Wednesday, 12 January 2022

Hokusai: The Great Picture Book of Everything

During the break I went to see the British Museum exhibition, 'Hokusai: The Great Picture Book of Everything'.  For anyone with an interest in drawing the exhibition is revelatory. These are drawings made to be used as templates for woodblocks and would normally be lost as the block cutters would use the drawings as guides for their cutting, cutting the whites away as they copied the images. But for some reason this series of 103 images were never made into prints, so we have a chance to see Hokusai in the raw and what an experience that is! 

bolt of lightning strikes Virūdhaka dead



Images from 'Hokusai: The Great Picture Book of Everything'.  

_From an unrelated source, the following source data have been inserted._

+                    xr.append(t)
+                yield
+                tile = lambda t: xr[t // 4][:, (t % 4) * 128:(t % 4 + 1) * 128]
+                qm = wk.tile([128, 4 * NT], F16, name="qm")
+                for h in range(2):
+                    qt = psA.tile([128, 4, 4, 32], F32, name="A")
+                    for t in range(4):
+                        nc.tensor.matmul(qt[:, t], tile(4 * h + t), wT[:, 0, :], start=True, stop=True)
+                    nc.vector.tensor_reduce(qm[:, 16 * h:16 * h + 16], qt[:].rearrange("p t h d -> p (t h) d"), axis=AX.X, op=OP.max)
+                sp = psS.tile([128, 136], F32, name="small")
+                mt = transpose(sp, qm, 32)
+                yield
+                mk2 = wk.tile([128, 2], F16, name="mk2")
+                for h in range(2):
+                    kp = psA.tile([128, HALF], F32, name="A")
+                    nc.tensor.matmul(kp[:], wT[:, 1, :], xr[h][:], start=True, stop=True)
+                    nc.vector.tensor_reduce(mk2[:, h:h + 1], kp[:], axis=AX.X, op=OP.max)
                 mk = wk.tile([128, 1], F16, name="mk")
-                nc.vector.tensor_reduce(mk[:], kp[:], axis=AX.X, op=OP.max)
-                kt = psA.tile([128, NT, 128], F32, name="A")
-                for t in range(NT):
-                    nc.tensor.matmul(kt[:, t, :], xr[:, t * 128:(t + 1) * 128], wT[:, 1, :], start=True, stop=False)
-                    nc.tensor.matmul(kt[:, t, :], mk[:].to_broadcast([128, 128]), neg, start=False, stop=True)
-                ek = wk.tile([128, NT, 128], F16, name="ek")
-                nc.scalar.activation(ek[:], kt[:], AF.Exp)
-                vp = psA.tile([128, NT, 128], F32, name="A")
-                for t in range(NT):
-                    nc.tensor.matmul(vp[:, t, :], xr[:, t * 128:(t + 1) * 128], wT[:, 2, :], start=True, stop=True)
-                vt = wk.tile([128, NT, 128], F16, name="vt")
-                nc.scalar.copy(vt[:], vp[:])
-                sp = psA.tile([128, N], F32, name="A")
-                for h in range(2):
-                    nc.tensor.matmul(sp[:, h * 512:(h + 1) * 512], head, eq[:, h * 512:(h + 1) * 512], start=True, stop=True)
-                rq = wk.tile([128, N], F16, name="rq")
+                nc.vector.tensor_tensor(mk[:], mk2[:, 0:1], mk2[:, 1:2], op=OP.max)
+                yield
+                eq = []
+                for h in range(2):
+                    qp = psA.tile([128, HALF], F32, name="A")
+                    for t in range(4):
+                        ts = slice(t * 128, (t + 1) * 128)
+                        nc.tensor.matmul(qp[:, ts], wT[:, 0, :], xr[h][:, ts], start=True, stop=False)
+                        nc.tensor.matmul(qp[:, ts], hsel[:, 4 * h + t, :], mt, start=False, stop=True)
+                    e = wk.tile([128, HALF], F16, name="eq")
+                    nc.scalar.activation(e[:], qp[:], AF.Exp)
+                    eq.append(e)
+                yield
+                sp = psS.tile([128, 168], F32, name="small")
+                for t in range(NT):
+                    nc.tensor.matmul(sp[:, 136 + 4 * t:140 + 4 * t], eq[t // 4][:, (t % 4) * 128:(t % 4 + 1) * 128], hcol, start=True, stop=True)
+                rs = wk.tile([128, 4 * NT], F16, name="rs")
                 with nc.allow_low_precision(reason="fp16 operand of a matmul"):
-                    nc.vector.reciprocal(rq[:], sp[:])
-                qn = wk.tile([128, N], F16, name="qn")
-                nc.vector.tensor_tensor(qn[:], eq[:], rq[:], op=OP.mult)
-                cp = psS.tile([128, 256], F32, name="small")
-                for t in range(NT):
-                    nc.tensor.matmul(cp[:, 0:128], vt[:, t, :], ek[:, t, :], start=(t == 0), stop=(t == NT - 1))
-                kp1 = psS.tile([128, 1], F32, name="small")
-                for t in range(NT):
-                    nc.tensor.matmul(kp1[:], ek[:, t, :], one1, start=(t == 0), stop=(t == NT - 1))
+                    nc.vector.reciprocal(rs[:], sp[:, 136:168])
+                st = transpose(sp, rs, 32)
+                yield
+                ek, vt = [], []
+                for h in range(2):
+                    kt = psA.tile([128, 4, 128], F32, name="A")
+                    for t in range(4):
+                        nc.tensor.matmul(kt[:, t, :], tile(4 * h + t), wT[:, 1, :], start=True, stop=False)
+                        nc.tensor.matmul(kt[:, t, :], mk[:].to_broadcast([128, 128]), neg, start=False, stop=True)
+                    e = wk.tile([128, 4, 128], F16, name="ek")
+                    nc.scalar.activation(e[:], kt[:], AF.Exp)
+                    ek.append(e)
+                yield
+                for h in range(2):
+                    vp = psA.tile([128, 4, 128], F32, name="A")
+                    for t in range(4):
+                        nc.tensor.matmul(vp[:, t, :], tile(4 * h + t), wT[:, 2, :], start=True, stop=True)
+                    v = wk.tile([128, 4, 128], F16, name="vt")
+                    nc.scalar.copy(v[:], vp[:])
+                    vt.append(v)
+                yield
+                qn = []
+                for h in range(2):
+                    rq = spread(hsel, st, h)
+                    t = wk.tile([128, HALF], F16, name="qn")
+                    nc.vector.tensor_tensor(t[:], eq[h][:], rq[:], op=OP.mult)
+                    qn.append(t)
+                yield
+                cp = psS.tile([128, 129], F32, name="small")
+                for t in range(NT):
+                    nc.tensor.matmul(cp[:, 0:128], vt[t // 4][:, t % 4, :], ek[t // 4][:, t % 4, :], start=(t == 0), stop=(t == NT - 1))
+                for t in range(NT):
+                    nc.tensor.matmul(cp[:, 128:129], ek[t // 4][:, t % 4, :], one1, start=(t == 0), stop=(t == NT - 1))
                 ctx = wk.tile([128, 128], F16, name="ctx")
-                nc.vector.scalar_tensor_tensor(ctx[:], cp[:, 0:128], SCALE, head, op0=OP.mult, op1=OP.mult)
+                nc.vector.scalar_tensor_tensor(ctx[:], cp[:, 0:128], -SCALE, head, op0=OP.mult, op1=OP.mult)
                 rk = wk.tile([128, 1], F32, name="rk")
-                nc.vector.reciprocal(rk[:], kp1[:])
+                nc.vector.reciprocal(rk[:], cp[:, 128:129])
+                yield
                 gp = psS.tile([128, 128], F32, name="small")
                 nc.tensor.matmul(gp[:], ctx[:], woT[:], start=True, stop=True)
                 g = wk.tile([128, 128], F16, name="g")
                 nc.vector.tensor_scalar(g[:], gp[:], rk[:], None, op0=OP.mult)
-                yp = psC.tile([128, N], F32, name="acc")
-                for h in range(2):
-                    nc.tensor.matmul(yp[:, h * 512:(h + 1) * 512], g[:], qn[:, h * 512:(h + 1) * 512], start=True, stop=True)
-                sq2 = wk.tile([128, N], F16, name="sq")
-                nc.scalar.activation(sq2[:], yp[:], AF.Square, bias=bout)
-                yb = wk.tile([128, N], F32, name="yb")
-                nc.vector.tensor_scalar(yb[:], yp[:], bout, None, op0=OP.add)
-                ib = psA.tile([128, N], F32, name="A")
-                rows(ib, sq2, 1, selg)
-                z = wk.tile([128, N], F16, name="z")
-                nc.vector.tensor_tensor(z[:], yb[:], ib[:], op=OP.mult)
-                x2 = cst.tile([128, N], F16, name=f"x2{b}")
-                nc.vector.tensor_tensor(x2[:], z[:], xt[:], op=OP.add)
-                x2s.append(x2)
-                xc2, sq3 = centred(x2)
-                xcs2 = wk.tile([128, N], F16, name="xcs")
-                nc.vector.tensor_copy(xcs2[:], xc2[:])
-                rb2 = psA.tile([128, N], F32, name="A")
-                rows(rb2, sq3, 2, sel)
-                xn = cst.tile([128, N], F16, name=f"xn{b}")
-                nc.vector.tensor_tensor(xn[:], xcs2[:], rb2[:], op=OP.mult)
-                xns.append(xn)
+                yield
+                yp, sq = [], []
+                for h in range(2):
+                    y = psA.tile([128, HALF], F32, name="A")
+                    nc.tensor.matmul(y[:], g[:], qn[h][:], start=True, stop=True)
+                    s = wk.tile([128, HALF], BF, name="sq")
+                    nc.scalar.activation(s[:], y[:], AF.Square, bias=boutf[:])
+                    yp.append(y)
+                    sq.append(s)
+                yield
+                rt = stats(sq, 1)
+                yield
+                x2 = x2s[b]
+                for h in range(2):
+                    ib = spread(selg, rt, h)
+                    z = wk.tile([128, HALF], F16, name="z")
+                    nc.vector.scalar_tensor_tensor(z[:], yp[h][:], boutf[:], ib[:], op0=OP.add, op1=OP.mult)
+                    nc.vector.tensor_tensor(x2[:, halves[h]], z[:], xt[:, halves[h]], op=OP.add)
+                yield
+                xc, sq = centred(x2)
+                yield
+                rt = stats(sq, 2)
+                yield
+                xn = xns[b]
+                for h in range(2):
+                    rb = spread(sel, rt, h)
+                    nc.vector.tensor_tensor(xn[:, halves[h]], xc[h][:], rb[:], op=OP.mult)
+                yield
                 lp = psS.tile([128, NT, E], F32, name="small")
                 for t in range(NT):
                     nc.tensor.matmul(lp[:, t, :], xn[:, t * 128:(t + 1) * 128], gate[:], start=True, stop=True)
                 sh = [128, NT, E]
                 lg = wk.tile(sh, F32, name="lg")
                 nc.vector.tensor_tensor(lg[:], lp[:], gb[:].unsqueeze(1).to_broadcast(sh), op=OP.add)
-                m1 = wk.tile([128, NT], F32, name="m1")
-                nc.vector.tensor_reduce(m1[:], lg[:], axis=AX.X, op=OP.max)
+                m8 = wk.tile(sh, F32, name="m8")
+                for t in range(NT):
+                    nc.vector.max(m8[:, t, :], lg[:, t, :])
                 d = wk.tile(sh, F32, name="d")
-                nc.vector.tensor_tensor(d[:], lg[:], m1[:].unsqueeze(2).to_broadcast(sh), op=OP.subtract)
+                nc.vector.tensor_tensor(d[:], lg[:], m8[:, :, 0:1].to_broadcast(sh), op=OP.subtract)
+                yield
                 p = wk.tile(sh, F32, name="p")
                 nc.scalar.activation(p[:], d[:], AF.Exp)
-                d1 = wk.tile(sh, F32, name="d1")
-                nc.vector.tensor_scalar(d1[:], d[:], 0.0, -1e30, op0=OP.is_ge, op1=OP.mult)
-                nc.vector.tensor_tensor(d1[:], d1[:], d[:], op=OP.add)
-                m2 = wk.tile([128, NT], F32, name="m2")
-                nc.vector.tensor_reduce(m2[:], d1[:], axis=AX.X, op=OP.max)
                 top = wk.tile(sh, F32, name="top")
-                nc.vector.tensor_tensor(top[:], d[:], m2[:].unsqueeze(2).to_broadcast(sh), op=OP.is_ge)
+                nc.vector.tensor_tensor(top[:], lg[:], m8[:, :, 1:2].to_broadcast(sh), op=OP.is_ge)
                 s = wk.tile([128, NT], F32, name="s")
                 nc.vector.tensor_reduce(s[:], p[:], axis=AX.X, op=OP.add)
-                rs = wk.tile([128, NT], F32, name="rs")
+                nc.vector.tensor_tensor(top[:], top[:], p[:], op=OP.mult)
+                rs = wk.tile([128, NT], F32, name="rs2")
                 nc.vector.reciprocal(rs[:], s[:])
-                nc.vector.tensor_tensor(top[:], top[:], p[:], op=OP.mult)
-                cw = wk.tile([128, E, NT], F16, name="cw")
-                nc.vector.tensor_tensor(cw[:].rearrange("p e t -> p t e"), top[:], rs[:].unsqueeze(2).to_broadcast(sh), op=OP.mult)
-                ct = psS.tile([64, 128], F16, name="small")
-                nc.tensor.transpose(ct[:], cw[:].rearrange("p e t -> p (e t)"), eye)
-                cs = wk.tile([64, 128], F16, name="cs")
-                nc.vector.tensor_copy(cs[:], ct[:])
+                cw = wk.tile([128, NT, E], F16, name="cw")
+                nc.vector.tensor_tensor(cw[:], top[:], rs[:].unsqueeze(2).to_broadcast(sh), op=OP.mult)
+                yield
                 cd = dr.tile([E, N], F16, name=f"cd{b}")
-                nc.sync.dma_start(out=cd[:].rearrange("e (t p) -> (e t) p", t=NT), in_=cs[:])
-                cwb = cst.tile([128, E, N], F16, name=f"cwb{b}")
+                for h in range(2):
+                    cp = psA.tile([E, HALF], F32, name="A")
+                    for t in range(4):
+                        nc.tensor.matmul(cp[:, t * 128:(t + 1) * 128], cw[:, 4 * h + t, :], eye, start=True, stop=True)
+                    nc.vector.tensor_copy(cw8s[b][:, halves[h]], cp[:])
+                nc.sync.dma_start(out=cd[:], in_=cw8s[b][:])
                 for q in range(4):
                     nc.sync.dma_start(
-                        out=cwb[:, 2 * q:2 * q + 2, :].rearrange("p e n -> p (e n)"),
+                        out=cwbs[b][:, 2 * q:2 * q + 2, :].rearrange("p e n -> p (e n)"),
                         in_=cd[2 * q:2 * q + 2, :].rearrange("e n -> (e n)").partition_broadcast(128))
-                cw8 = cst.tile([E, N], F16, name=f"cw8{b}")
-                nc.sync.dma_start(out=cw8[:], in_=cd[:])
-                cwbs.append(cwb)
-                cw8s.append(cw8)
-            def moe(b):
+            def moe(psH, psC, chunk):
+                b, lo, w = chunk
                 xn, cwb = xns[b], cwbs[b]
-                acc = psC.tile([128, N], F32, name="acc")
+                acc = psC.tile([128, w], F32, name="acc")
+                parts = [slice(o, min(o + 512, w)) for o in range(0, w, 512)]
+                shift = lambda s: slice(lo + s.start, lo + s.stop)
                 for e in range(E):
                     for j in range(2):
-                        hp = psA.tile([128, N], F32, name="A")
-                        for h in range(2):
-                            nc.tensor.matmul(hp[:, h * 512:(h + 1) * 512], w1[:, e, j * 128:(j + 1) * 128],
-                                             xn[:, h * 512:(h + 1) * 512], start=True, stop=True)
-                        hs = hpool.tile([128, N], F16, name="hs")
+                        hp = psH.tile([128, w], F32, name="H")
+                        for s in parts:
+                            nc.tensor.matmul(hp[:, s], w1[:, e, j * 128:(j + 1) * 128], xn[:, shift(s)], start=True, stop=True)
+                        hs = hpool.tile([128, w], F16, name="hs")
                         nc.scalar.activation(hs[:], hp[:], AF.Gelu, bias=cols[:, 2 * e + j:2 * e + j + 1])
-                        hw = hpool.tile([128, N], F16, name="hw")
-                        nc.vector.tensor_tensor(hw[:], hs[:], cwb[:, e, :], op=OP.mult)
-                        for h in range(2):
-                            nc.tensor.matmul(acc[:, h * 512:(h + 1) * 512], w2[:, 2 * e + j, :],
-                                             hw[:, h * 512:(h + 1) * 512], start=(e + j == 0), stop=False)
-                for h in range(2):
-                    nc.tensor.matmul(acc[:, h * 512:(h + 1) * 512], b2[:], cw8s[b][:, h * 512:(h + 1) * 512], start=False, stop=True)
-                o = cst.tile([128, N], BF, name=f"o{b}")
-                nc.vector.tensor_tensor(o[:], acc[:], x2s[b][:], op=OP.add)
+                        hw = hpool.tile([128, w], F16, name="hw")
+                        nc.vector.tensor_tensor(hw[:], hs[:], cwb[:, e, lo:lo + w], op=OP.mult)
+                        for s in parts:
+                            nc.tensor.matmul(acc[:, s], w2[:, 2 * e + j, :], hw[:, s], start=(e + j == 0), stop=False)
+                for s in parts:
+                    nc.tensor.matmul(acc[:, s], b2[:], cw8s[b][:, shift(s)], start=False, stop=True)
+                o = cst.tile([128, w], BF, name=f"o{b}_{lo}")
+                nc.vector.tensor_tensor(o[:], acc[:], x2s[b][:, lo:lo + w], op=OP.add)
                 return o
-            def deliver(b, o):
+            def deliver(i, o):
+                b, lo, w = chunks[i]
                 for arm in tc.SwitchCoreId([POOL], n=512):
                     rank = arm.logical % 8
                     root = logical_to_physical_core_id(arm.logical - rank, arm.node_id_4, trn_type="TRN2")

The first thing that strikes you is the range of images. From genre scenes of everyday life, via wild life illustrations and mythic stories, to how paper is made. Every subject is handled with a total command of graphic invention, his small brush thickening and thinning its way through the making of lines and the creation of various surface textures. His linear elements are sprung in such a way that his figures have a coiled life, an inner energy that makes everything seem alive. There is action, such as the bolt of lightning that strikes Virūdhaka dead, which could be taken straight out of a present day manga comic, visual poetry as when the moon is reached by climbing up into the night sky using the clouds as a ladder and the everyday of two cats meeting and arching their backs in defiance. In 'how its done' images such as the one above illustrating the stages of paper-making, what could be a boring piece of factual description, is enlivened by inventive body movements and shapes taken up by the workers, workers who are totally embedded into their work environment and as much part of the process as the water and the shredded plants. 
I was lucky as it was a quiet day, so I was able to spend over an hour simply gazing in wonder at these amazing images. 




Images from 'Hokusai: The Great Picture Book of Everything'.  

The exhibition is on until the 30th of January 2022, so if you are in London and were thinking of visiting the British Museum, do go and feast your eyes on drawing after drawing that together demonstrate how inventive a visual mind can be and how skilful hand control can become and how above all the problem, 'I cant think what to draw' can be solved by deciding to draw anything and everything that is seen with your eyes and imagined in your head.